Josh: There’s also, in Stephen King’s work, a focus on trains, and amusement parks and small town Americana where bad shit happens. King and Spielberg (and Bradbury) hit that feeling really hard while trying to recapture their youths in white America. Making stories about, “What if all the things we daydreamed about while riding our bikes through town became reality?” The same kind of thing that Stranger Things is leaning on — it’s a nostalgia for someone else’s nostalgia (and hello there, Finn Wolfhard!).

Apart from Skarsgård, Bill Hader’s performance is a standout, providing comic relief. And yes, it is easy to favor the funny character, but even still, Hader’s Richie seems to move to the forefront in this chapter. Whereas young Bev (Sophia Lillis) was previously a leader of the action in chapter one, adult Bev takes a backseat role here, reduced to deciding which man she wants to fall in love with at the end of the movie. James Ransone, playing Eddie and antagonizing Richie, also provides humor.

Arley: I didn’t like Eddie at all. He was a despicable character.

Josh: I didn’t think so. I mean, he’s a fairly stereotypical character, like Howard Wolowitz in Big Bang Theory, but he’s got a definite character arc — the coward’s redemption story — and he’s an asshole who deep down secretly loves his friends and doesn’t reveal it until it absolutely matters. I can see how he’d be annoying, but not entirely unsympathetic.

Arley: Every character was pretty generic.

Josh: One thing I remember from the book, about halfway through, is that King spends a lot of time setting up backstory and character motivation. Really human characters. But with so many of them to get through, they kind of blend together. And I had a hard time remembering which kid was which adult until they did a couple rounds of flashbacks. I couldn’t tell them apart by name: Ben, Bill, Bev, Mike, Richie, Eddie, Stanley? Those names just bounce off.

Arley: They could have killed off more characters. I think part of what makes this movie not so scary is that Pennywise is toying with them. I never feel like they are in any danger. Why doesn’t he just kill one, if he knows it will take all of them combined to defeat him? Killing one or two would build tension and streamline the plot at the same time. And if he eats fear, I’m sure the others would be more scared if someone suffered actual consequences.

Josh: Mike, the one Black guy, had nothing to do. Everyone else went off on a quest and he’s like I’ll just chill in the library. That Chekhov’s tomahawk, though. Real subtle, huh?

Arley: The Black guy gets saved three times by white dudes. That doesn’t happen to anyone else. And he has no time devoted to his backstory, unlike the others — even the dead guy, Stanley, does. He does have a bit of a role because he does the research and comes up with the solution, but in this movie more than others there are moments of like why don’t they just do the obvious. Like, why doesn’t he microdose everyone at once so they all know what’s going on, and skip a lot of the filler.

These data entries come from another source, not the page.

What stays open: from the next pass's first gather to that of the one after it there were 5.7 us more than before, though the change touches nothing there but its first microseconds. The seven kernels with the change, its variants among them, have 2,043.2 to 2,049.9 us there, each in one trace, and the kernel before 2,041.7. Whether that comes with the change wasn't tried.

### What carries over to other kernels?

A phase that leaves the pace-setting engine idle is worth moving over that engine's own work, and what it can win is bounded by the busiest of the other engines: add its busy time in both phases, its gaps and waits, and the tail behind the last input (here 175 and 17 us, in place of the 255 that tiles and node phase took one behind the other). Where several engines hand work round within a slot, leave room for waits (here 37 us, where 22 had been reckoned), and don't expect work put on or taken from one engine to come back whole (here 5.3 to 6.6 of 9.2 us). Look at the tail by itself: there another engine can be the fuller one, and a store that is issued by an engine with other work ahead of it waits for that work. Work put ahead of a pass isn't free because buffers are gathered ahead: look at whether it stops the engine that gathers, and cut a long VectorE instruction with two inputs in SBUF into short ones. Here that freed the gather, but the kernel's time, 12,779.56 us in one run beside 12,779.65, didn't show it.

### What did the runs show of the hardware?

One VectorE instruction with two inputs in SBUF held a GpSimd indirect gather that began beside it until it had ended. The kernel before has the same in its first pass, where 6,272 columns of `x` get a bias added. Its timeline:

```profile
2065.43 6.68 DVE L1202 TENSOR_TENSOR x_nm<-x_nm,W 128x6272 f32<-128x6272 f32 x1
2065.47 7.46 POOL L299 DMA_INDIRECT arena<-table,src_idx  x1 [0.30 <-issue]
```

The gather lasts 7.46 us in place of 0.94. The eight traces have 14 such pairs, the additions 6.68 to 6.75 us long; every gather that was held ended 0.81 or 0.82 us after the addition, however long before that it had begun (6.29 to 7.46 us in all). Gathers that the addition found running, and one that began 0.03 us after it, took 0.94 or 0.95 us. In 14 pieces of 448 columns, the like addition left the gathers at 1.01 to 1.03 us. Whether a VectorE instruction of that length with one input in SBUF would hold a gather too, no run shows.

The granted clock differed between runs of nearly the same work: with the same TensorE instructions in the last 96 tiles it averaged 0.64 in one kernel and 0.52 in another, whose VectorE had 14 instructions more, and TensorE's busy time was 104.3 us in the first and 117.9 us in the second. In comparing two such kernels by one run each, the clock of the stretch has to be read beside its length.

Also, if you’re not going to kill off characters, then it could’ve at least been three women, and some of them could even be of color. Instead of having the sole female character be the victim of wife beating.

Josh: Why hasn’t Stephen King been cancelled yet? He’s always Magical Negro this and Noble Savage that, in like every single one of his works.

Arley: Like we said, they could’ve updated all kinds of shit. Gender. Like for example in the newer Pet Sematary some of the gender roles are reversed, the wife makes decisions, advances the plot, and plays the hero. Race. The natives are real magical. How did they figure out how to capture an alien?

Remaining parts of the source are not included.